Oratory, Farnaght, Co. Leitrim
Hidden within a small circular rath just outside a graveyard in Farnaght, County Leitrim, stand the ruins of what was once mistaken for a church.
Oratory, Farnaght, Co. Leitrim
This tower house, measuring approximately 9 metres north to south and 6 metres east to west, appears on the 1655-6 Down Survey barony map of Mohill as a ‘stone house’ complete with chimney, then owned by Bryan Reynolds, a substantial landowner who controlled over 700 acres across nine townlands in Cloone parish.
The structure’s true nature was obscured for centuries; local accounts from the 1940s tell how the ruins lay buried beneath a mound of clay until Lord Leitrim excavated them around the mid-nineteenth century. Even the Ordnance Survey mapmakers of 1907 misidentified the building, marking it as an ‘Oratory’ rather than recognising it as a defensive tower house. The confusion is perhaps understandable given its location near a graveyard and the religious associations such proximity might suggest.

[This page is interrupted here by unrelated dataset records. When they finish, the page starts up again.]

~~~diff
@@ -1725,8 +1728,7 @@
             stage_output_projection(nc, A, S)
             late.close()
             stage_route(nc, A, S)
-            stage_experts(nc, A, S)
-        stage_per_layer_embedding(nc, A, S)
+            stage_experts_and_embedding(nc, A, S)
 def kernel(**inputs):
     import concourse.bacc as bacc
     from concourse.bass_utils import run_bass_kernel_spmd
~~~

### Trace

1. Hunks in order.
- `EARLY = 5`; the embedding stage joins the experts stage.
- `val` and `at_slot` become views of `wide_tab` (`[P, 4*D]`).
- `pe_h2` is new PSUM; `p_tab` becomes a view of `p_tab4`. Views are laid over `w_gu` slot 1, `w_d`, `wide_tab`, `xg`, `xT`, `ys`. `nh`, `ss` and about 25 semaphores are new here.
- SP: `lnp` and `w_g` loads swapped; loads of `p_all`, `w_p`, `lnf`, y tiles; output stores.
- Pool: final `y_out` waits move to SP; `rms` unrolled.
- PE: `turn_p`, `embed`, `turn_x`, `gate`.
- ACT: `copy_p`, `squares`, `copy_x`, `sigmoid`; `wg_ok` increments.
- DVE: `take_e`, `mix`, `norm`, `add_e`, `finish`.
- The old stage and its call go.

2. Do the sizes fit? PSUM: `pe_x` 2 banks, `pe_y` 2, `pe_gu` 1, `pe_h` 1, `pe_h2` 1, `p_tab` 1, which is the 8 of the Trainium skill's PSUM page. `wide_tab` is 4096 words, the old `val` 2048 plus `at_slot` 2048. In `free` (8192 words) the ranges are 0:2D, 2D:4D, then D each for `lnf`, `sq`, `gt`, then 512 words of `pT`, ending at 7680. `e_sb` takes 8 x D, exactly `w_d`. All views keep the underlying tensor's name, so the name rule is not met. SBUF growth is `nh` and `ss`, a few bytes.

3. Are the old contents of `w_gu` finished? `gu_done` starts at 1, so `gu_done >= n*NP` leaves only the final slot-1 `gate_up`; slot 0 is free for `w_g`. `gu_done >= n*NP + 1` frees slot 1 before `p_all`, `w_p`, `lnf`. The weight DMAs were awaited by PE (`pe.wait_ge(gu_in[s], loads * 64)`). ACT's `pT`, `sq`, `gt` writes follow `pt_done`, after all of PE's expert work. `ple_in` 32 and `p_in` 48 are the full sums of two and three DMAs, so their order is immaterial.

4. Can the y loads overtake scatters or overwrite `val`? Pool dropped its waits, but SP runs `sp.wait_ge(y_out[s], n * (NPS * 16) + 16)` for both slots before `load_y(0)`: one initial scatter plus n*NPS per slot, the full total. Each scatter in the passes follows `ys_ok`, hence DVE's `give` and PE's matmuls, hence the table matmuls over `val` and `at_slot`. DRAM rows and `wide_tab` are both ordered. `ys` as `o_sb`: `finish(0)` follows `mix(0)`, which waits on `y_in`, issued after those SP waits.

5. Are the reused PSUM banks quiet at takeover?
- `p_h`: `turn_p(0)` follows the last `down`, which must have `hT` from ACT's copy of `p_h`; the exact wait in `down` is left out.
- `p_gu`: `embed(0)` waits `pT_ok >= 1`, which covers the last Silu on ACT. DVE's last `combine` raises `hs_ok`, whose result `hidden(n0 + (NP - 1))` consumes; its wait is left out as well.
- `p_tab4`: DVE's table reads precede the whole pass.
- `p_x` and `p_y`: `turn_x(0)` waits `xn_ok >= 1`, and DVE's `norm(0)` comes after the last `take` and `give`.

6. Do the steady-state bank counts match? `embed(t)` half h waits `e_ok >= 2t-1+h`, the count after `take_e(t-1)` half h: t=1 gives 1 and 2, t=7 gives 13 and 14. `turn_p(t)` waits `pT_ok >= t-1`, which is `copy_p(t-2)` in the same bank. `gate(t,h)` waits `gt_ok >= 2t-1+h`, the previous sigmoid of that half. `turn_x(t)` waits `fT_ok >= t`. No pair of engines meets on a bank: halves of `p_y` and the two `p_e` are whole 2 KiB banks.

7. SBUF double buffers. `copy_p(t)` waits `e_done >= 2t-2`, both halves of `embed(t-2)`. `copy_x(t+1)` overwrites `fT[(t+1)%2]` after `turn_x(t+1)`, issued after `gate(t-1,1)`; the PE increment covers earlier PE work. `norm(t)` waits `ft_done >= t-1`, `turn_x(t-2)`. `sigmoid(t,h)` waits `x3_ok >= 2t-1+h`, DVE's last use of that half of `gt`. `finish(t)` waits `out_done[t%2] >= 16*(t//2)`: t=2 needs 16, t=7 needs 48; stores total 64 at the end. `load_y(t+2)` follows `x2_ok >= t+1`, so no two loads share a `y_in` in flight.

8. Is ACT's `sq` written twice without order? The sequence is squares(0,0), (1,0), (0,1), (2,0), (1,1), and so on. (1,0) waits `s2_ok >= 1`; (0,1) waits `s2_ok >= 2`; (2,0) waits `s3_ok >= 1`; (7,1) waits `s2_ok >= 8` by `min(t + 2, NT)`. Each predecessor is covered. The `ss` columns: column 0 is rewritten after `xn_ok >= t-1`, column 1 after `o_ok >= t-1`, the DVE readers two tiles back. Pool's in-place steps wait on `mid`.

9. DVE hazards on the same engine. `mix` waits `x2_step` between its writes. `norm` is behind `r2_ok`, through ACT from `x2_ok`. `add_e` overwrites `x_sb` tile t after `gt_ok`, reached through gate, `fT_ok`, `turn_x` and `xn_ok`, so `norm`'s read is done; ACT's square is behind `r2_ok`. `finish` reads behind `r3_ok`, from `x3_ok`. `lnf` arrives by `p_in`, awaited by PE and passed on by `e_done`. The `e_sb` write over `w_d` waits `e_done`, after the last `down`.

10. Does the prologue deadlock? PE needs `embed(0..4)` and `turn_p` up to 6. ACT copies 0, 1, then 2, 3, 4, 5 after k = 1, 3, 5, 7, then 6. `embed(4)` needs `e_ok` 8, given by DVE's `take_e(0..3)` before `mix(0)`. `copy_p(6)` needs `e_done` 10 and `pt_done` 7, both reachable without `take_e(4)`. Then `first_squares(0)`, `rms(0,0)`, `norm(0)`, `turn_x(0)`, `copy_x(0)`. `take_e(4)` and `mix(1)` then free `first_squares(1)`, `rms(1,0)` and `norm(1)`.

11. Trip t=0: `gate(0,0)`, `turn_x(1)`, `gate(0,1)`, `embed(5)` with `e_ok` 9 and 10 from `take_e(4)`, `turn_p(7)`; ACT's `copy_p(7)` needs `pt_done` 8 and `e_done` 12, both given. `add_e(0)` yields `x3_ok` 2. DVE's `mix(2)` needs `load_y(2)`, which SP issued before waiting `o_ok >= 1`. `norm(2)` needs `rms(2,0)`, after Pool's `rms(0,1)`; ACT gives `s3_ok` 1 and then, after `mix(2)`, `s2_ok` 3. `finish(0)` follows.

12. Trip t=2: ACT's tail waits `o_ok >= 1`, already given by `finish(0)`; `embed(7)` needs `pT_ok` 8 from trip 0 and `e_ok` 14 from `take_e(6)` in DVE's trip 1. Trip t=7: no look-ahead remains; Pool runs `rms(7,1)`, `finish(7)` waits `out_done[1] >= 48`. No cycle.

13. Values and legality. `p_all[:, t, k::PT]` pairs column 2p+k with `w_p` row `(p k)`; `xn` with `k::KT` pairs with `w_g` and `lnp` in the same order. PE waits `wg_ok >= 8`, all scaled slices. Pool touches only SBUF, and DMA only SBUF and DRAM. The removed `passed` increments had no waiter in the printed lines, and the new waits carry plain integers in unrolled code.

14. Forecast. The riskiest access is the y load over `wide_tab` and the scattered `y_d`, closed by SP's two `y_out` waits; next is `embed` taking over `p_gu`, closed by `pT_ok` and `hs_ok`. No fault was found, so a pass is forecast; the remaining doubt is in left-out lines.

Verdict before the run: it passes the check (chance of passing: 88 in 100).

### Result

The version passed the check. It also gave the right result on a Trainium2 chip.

Today, visitors can still trace the tower’s defensive features, particularly in the southern wall which rises to about 2 metres and displays a pronounced base-batter, a sloping foundation designed to deflect projectiles and strengthen the structure. A pointed doorway at the centre of this wall leads into a 2.4-metre passage built into the wall’s thickness, where a spiral staircase once connected the tower’s levels. The doorway to these newel stairs, with its pointed arch standing 1.55 metres high, remains visible on the western side of the passage. Surrounding the castle on all sides is a cairn of stones, most prominent at the south where it reaches over a metre in height, perhaps remnants of the mound that once concealed this forgotten stronghold.